With the shock news that Tito Vilanova has stepped down as manager of Barcelona, the club have revealed they expect to be in a position to announce his successor by next week.
In what is one of the most coveted jobs in sport, the club are known for promoting from within, but Jordi Roura looks to be out of the running having endured an indifferent spell during his caretaker stint last season.
Thus, Barcelona may be forced to look externally. Below, Sky Bet identifies the contenders who've attracted the most interest in the frequently fluctuating betting market on the next manager of the club.
Although he holds no obvious connection with Barcelona, former Paraguay coach Gerardo Martino has emerged as a contender for the position. When Malaga were on the lookout for a replacement for Manuel Pellegrini they eyed up Martino, who has been in demand since stepping down from a successful stint at Newell's Old Boys. However, Malaga eventually opted for former Real Madrid boss Bernd Schuster, while Martino subsequently turned down the chance to manage Santos, who are freshly flush from the sale of Neymar to Barcelona.
Enrique spent eight years and racked up over 200 appearances with Barca during his playing days before moving into the coaching set-up. However, rather than progress through the ranks as is the norm, Enrique opted to take over at Roma, where he endured a relatively unsuccessful spell, before returning to Spain this summer to take over at Celta. Having only taken over at Celta last month, he's unlikely to head the board's shortlist but, as with all former Barcelona players, the chance to return to the Nou Camp can so often be too good to turn down.
If, as suggested by many, Barca have already got a replacement lined up, then it quite possibly could be a manager currently out of work. Bielsa fits the bill in that sense and has experience of working in La Liga, the former Espanyol boss having left Athletic Bilbao this summer after three years at the helm. Despite a knack of attracting controversy, the 57-year-old is highly regarded within the game and is considered a pioneer of the possession game, with former Barca boss Pep Guardiola speaking of him in particularly glowing terms.
The Tottenham manager is still held in high regard in many quarters, despite his disappointing spell at Chelsea and failing to see Spurs over the line in their top-four quest last season. Villas-Boas, 35, established himself as one of the game's most promising bosses in becoming the youngest manager ever to win a European title by leading Porto to Europa League success in 2011. Highly regarded for his analysing qualities, 'AVB' was considered somewhat of a protégée of Jose Mourinho as he worked as his countryman's assistant at various clubs before stepping up to management.
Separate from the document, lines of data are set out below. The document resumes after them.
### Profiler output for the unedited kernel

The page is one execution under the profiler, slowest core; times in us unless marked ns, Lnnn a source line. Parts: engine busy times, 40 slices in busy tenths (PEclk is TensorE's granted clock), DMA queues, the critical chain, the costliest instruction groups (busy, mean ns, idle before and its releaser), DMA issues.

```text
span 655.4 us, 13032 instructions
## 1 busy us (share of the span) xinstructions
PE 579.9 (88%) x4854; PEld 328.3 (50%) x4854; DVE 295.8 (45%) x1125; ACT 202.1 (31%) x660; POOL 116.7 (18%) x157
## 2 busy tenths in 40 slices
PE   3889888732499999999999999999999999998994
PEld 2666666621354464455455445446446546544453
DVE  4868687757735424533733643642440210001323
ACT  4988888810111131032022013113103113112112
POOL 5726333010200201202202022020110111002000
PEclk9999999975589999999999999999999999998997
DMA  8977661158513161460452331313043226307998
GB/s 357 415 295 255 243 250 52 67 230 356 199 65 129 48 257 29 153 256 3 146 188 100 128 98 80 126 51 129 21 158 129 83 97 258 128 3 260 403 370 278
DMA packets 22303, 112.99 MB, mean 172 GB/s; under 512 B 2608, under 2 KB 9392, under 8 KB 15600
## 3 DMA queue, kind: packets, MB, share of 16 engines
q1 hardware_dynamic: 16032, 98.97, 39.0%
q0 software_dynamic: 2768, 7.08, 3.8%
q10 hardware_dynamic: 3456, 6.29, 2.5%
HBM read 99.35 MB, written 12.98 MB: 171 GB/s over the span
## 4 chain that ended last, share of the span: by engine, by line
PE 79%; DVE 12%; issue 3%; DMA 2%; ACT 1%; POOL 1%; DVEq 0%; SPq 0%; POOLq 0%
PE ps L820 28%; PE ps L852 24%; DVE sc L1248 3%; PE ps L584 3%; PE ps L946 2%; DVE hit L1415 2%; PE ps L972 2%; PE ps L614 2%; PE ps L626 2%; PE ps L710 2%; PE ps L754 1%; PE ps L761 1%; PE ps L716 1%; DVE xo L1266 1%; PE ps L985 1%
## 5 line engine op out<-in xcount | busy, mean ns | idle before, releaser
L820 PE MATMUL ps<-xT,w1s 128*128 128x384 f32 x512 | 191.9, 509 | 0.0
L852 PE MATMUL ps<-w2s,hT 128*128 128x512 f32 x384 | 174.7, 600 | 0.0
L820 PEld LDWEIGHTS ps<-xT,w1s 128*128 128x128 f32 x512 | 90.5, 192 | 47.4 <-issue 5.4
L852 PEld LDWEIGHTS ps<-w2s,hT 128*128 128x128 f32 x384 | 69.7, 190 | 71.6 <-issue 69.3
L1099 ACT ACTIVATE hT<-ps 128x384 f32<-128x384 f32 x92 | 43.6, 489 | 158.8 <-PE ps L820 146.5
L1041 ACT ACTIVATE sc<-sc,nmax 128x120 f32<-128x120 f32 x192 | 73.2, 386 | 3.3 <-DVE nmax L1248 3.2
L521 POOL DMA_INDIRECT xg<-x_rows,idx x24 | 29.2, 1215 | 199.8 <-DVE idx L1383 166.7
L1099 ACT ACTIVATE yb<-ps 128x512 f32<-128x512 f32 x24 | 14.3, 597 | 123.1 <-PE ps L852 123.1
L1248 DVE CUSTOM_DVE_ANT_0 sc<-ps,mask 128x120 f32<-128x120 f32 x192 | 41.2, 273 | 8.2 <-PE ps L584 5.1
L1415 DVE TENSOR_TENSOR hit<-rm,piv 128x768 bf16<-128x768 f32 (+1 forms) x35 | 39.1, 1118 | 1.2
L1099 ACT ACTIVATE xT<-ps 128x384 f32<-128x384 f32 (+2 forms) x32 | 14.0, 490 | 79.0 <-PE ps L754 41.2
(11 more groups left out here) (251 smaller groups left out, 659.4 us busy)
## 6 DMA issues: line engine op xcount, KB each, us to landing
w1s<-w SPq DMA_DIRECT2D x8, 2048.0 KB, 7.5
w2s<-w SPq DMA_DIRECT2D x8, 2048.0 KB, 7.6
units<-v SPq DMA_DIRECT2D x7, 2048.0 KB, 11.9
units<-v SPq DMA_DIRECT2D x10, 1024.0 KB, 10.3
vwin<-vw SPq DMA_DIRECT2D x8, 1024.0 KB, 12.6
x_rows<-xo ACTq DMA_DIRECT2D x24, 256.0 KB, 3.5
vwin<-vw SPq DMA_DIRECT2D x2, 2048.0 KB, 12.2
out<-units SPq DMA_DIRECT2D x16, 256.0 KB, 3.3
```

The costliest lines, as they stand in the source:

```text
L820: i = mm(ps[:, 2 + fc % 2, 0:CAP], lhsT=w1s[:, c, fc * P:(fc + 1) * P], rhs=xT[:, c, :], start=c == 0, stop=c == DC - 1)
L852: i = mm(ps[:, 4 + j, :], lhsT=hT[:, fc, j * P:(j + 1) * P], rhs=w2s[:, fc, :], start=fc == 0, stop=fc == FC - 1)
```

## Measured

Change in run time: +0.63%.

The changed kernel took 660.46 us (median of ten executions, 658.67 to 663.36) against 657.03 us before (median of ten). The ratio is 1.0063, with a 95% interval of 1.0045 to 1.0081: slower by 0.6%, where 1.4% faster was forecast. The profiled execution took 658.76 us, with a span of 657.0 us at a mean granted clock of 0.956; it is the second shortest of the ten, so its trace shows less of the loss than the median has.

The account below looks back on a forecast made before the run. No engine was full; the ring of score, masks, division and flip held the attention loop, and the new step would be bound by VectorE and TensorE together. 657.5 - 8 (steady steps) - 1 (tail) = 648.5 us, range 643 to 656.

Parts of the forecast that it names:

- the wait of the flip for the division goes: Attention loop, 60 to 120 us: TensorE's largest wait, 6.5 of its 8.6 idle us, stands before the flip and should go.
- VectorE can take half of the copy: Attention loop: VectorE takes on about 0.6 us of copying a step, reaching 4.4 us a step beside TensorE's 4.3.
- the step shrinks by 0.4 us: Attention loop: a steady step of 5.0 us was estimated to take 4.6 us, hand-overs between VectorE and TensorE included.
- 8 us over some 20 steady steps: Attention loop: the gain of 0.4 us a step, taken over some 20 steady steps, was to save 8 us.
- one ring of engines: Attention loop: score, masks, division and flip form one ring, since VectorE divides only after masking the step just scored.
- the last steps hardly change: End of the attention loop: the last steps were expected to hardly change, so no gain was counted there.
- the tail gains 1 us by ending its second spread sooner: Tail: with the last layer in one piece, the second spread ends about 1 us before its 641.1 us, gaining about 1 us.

Of all the players to have turned out for both Real Madrid and Barcelona, Laudrup is arguably alone in being held in high regard with both sets of supporters. The Swansea boss was linked with the recent Real Madrid post and is now being touted as a possible replacement for Vilanova. The Dane won four Primera Liga titles as a player with the Catalan club but has already moved to quash speculation linking him with the managerial vacancy having mended some minor communication issues with his board at Swansea.
Heynckes seemingly bowed out of his managerial career on the highest of highs as he led Bayern Munich to their first ever treble before retiring. Despite his planned retreat, the German was reportedly tempted to prolong his career with a return to Real Madrid, before the Spaniards eventually secured their number one target Carlo Ancelotti, so a return to management is not totally out of the question. At 25/1 in Sky Bet's market on the job, he's considered an outsider for the post.
Mancini is also available after leaving the Etihad Stadium this summer, having been relieved of his duties despite leading Manchester City to their first Premier League title in 2012. Mancini also won Serie A three successive times at Inter Milan and enjoyed Copa Italia success at Fiorentina and Lazio. However, having spent his entire playing and managerial career in Italy and England, Mancini does lack experience of Spanish football and is considered a major outsider.
Barca's tradition of promoting from within has led to speculation that little-known Rubi could be the man to step up into the hot seat. However, he only took up his current position as assistant this summer after leading Girona to the Secunda Division play-offs in his first season in charge. With limited managerial experience, none of which has come in La Liga, and only a brief amount of time at the Nou Camp, it would surely be a significant gamble to hand him the reins. He's been a popular choice in the betting market, though.